The national Department of Water and Sanitation dashboard publishing the results of monthly effluent quality tests of waste water treatment works show a number of the City’s treatment works are failing to meet the minimum guidelines. The Athlone WWTW, for example, achieved only 7.1% compliance for microbiological compliance over the last three months. This means high levels of e.coli and other bacteria from human waste has been flowing into the Black River, into which the Athlone plant discharges treated effluent at a rate of 105 million litres per day.

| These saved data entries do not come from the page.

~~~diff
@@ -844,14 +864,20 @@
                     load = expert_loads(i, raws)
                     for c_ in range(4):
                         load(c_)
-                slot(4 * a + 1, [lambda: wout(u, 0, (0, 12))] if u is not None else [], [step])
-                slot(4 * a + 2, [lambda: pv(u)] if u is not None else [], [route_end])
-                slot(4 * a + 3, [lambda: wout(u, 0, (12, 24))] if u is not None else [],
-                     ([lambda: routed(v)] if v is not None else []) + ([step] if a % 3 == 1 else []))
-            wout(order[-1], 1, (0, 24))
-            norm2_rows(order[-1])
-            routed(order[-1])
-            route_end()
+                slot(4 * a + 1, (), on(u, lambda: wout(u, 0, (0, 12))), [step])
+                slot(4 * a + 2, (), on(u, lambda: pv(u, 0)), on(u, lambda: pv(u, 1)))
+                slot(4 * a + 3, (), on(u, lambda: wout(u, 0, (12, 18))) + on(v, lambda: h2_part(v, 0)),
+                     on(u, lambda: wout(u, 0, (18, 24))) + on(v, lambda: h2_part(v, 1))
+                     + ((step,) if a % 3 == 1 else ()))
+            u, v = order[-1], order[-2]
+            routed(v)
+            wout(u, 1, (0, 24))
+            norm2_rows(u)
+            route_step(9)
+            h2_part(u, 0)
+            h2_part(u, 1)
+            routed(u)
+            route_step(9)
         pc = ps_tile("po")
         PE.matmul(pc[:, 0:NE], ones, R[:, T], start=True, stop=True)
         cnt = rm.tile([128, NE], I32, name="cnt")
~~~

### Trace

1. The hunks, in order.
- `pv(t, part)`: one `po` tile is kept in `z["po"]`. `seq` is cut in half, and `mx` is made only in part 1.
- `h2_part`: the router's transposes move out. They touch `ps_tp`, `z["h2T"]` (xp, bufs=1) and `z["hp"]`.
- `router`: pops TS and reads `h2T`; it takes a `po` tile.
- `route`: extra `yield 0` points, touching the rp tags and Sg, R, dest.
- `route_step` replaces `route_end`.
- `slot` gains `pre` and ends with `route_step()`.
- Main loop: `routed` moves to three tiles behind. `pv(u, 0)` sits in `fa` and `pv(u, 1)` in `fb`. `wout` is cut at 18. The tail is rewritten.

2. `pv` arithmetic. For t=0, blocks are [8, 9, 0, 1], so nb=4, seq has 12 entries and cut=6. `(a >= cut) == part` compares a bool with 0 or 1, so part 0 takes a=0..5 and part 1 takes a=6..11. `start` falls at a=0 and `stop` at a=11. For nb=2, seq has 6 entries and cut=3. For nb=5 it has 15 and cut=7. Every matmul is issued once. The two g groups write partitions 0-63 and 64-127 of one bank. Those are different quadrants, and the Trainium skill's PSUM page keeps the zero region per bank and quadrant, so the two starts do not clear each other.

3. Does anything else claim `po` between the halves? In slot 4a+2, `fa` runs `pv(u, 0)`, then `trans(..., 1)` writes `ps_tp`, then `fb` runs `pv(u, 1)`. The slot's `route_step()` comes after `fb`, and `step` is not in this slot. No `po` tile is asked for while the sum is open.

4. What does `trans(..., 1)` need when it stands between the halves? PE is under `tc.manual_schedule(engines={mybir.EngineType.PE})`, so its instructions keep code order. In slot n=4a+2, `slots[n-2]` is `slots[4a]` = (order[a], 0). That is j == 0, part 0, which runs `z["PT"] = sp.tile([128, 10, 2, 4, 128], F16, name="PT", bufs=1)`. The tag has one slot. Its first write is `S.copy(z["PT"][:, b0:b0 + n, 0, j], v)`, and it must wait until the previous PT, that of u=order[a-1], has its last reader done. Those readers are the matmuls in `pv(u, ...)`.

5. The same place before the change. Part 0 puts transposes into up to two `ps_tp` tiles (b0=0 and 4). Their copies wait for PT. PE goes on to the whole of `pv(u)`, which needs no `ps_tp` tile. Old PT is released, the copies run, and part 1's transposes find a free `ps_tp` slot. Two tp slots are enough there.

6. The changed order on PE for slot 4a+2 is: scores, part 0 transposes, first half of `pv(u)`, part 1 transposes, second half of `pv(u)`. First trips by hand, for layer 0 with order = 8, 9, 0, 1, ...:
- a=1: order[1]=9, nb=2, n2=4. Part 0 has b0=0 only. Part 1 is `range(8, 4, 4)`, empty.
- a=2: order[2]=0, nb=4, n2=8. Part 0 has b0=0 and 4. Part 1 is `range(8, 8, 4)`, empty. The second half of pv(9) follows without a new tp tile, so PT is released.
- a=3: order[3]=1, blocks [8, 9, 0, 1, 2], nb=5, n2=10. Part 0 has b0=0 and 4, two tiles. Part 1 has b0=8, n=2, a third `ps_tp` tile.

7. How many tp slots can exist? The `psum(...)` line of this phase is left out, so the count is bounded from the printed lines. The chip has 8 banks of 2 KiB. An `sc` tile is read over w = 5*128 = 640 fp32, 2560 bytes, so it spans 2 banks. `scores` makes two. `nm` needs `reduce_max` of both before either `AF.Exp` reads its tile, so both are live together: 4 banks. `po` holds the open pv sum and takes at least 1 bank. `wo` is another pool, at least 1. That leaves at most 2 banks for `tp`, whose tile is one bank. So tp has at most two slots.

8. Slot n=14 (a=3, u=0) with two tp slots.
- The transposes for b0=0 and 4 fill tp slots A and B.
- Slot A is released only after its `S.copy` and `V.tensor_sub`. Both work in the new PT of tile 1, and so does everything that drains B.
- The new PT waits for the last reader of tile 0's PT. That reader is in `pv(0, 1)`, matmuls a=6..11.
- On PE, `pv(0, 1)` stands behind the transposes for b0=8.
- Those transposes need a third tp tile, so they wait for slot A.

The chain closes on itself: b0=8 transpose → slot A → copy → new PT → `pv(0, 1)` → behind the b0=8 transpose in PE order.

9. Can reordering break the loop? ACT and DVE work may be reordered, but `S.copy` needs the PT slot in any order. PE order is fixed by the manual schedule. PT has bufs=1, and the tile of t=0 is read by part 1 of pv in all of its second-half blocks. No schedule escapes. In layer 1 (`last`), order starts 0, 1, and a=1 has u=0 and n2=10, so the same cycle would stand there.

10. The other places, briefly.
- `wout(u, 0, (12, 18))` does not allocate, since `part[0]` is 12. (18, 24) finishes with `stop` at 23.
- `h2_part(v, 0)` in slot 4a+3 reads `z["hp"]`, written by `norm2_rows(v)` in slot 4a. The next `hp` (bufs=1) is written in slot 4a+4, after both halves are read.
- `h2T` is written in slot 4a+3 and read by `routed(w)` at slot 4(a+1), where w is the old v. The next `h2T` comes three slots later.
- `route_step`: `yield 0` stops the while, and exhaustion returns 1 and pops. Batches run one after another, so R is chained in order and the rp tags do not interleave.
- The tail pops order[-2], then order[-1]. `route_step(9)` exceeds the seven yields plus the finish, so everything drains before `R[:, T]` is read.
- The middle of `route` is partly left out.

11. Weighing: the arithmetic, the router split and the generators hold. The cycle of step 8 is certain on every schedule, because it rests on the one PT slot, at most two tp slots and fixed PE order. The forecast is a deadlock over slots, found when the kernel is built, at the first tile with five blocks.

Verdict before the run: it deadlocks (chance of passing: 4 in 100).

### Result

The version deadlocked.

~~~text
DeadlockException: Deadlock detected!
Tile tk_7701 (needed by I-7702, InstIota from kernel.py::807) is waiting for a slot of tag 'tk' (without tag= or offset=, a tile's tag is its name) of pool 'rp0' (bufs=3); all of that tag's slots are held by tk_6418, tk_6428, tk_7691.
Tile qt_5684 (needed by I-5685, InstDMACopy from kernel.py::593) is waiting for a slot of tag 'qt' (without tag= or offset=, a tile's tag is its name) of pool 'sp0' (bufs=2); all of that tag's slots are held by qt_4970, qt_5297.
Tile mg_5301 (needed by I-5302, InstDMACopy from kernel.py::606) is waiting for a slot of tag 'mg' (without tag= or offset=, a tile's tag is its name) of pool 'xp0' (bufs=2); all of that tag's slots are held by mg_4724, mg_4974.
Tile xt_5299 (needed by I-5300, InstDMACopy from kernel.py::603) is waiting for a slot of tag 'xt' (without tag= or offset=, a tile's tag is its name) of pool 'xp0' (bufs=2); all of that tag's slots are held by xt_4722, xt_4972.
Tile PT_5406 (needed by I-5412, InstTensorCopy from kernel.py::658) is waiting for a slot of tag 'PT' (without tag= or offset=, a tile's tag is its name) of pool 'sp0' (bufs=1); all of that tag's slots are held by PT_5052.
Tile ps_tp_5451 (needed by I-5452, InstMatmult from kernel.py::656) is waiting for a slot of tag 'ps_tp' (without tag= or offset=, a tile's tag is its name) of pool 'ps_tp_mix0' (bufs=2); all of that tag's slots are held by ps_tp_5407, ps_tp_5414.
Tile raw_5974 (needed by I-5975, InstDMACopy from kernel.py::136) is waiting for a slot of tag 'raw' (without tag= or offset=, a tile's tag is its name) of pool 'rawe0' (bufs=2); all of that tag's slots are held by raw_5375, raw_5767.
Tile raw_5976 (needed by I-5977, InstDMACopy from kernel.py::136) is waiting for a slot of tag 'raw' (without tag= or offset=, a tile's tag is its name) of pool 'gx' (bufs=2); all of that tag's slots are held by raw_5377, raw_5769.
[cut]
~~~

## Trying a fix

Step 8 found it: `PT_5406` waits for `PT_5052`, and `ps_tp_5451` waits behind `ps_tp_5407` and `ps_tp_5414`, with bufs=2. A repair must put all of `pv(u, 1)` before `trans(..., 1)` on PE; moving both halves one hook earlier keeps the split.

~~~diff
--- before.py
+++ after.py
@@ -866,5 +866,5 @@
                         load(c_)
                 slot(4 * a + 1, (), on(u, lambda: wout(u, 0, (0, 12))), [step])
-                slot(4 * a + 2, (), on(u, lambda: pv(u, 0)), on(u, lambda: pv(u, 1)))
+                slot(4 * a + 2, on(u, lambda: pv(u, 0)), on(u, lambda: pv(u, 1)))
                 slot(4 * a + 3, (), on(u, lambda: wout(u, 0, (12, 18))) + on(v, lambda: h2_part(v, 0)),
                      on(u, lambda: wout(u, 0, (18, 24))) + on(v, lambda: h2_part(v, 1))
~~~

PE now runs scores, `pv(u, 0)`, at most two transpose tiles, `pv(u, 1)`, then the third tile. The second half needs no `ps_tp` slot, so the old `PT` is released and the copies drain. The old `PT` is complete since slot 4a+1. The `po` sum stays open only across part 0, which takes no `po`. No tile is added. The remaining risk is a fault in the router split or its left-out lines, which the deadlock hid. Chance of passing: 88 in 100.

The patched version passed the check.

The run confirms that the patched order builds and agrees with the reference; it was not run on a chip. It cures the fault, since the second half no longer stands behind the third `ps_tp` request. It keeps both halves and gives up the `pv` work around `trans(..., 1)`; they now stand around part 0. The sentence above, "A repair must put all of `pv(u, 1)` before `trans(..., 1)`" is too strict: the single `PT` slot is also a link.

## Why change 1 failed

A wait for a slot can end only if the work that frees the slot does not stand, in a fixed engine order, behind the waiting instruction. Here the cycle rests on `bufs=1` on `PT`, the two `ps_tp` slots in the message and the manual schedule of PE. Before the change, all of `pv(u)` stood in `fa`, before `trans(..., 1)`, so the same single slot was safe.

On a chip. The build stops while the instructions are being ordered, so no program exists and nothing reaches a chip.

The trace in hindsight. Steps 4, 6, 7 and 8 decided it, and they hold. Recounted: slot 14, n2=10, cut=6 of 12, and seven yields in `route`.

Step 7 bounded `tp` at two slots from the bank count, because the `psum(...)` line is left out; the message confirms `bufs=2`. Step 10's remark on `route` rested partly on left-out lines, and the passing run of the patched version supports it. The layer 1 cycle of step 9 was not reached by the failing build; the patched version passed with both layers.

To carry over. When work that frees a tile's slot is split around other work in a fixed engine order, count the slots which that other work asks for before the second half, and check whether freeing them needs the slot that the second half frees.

The Mitchell’s Plain, Cape Flats, Potsdam, Parow, Macassar, and Potsdam waste water treatment works are all indicated as failing.

Limberg said the City was inspecting the various catchments for factors that can be contributing to continued pollution levels so that these can be addressed.

“Work is under way to address infrastructural challenges as best as possible, and education and awareness programmes, such as the ‘Bin It, Don’t Block It’ campaign, are being undertaken around how to avoid sewer blockages,” she stated.

Limberg said Cape Town has experienced “unprecedented levels of new human settlements being established”. This created challenges such as obstruction of access to infrastructure for maintenance work, “and constraints to the provision of basic services.”